Das einzige Verteidigungsabkommen Pekings existiert mit Nordkorea und datiert von 1961. Denkbar ist daher, dass sich Nordkorea an einer Invasion beteiligen würde – angesichts seiner begrenzen militärischen Mittel für solche Einsätze, wäre eine Beteiligung indes bloss symbolischer Natur. Fraglich ist auch, ob Russland mitmachen würde, zumal China sich derzeit an der russischen Invasion in die Ukraine nicht direkt militärisch beteiligt, sondern sie nur politisch und diplomatisch unterstützt.
Als klar pro-chinesisch in der Region gelten Kambodscha, Laos und Myanmar. Doch sie dürften sich kaum militärisch an einem chinesischen Überfall auf Taiwan beteiligen, vielmehr diesem lediglich politische Schützenhilfe geben.

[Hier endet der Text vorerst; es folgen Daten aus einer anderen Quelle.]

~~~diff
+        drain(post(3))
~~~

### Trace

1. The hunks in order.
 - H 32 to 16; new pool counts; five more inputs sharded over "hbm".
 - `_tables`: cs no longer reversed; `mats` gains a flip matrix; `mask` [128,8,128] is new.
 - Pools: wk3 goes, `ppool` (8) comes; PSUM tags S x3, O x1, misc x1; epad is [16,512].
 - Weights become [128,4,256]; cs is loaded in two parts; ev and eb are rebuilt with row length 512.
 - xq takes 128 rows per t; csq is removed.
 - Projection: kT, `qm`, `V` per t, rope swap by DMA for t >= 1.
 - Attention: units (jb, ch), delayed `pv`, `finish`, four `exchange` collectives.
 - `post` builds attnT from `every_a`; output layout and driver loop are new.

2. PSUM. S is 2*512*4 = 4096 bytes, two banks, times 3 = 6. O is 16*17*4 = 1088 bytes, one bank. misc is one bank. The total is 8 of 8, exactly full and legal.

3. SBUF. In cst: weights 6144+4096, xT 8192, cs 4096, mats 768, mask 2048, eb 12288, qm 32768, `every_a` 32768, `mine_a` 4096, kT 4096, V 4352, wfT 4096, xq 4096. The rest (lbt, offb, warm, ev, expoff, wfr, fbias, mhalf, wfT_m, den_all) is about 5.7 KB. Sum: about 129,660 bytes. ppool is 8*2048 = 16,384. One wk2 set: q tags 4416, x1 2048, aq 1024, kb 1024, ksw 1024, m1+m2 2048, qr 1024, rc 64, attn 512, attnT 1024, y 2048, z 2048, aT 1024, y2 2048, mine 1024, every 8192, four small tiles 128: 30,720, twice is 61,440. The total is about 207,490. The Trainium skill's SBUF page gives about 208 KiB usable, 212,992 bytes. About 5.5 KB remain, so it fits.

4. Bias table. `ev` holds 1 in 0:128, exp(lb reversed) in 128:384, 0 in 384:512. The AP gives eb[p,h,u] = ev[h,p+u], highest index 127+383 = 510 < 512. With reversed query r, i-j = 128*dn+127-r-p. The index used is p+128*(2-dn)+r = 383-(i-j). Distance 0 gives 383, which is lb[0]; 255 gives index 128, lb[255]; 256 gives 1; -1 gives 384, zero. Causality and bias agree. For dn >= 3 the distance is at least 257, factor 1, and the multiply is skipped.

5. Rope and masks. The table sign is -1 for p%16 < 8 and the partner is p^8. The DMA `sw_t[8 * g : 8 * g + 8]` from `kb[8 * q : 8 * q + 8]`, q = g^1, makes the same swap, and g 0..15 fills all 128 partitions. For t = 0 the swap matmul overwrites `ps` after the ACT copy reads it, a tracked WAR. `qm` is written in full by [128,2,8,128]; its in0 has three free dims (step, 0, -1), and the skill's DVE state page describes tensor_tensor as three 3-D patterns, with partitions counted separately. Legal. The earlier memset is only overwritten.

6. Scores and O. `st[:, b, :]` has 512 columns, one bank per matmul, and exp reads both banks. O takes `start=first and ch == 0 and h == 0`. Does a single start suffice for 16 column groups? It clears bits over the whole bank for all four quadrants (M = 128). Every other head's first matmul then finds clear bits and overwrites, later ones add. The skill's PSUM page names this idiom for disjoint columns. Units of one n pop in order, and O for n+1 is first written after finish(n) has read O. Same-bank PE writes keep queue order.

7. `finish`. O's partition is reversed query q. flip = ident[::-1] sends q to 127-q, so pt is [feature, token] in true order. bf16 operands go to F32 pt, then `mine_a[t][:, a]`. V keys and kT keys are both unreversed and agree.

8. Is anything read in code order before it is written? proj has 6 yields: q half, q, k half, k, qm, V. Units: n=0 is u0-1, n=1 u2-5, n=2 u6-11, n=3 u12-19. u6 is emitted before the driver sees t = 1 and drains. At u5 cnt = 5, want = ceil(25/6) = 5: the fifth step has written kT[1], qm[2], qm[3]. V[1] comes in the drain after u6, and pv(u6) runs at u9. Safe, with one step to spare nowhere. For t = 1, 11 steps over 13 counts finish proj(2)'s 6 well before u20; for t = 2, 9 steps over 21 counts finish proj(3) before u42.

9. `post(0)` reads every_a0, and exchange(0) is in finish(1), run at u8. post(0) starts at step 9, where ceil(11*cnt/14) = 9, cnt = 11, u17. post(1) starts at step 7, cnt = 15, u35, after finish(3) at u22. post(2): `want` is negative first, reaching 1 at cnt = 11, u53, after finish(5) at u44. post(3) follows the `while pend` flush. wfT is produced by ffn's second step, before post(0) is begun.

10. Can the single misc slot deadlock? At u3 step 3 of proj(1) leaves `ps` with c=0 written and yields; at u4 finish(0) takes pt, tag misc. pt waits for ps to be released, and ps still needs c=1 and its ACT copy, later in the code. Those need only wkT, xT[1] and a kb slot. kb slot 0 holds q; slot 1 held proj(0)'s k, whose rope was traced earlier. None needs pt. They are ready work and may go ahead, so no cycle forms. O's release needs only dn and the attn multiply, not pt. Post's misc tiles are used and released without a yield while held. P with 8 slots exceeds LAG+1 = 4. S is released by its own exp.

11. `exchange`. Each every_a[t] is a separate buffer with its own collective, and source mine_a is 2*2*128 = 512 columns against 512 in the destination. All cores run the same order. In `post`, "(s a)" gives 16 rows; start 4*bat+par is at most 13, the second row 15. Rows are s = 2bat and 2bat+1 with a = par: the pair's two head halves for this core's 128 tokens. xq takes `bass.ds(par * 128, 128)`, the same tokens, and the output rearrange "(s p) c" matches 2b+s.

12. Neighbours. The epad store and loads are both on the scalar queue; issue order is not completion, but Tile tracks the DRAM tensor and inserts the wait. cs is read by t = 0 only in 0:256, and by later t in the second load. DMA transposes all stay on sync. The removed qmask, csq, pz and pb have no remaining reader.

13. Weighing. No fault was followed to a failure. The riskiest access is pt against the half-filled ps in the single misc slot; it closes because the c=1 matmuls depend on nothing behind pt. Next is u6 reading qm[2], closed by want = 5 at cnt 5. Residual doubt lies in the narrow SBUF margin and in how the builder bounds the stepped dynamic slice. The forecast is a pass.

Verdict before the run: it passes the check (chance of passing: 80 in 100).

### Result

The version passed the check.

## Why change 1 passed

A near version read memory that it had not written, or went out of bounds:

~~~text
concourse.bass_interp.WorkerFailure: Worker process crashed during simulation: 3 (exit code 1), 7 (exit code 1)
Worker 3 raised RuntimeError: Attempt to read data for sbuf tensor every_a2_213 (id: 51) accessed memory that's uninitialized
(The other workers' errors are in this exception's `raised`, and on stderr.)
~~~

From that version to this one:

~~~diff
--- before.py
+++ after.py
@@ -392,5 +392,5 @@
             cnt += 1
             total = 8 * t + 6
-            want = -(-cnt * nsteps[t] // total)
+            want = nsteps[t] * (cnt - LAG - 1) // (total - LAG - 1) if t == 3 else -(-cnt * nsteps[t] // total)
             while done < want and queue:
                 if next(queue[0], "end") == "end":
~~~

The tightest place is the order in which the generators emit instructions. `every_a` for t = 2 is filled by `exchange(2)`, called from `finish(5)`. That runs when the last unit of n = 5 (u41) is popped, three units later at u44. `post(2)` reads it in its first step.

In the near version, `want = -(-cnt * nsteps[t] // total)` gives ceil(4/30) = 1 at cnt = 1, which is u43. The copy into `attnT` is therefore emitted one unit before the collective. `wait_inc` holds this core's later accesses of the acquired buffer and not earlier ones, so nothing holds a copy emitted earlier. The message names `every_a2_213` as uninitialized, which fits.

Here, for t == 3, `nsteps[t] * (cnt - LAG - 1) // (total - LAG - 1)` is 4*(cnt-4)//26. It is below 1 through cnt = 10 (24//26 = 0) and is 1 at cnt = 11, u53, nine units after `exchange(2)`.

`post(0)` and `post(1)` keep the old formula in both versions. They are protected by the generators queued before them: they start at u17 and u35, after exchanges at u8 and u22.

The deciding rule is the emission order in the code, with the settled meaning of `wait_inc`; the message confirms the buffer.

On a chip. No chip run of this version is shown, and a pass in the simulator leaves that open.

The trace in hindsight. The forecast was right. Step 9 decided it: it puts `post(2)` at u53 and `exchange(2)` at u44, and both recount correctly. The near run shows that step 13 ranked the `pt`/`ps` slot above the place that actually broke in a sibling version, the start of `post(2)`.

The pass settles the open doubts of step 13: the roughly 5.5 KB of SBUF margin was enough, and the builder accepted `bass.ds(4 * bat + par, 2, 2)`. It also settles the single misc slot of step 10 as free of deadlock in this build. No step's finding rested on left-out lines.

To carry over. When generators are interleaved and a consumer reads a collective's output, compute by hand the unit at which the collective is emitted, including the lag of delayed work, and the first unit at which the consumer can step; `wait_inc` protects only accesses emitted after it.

Klar china-kritisch sind Japan und Südkorea, ausserdem – etwas weiter entfernt – Australien und Neuseeland. Auch in Vietnam misstraut man China. Es ist jedoch offen, wie weit die Unterstützung dieser Länder für Taiwan ginge.
Ein Grossteil der südostasiatischen Staaten vermeidet es, sich klar für oder gegen China und damit für oder gegen Taiwan zu positionieren – etwa die Philippinen, Indonesien oder Malaysia. Sie wollen es sich weder mit den USA noch mit ihrem wichtigsten Wirtschaftspartner China verscherzen.»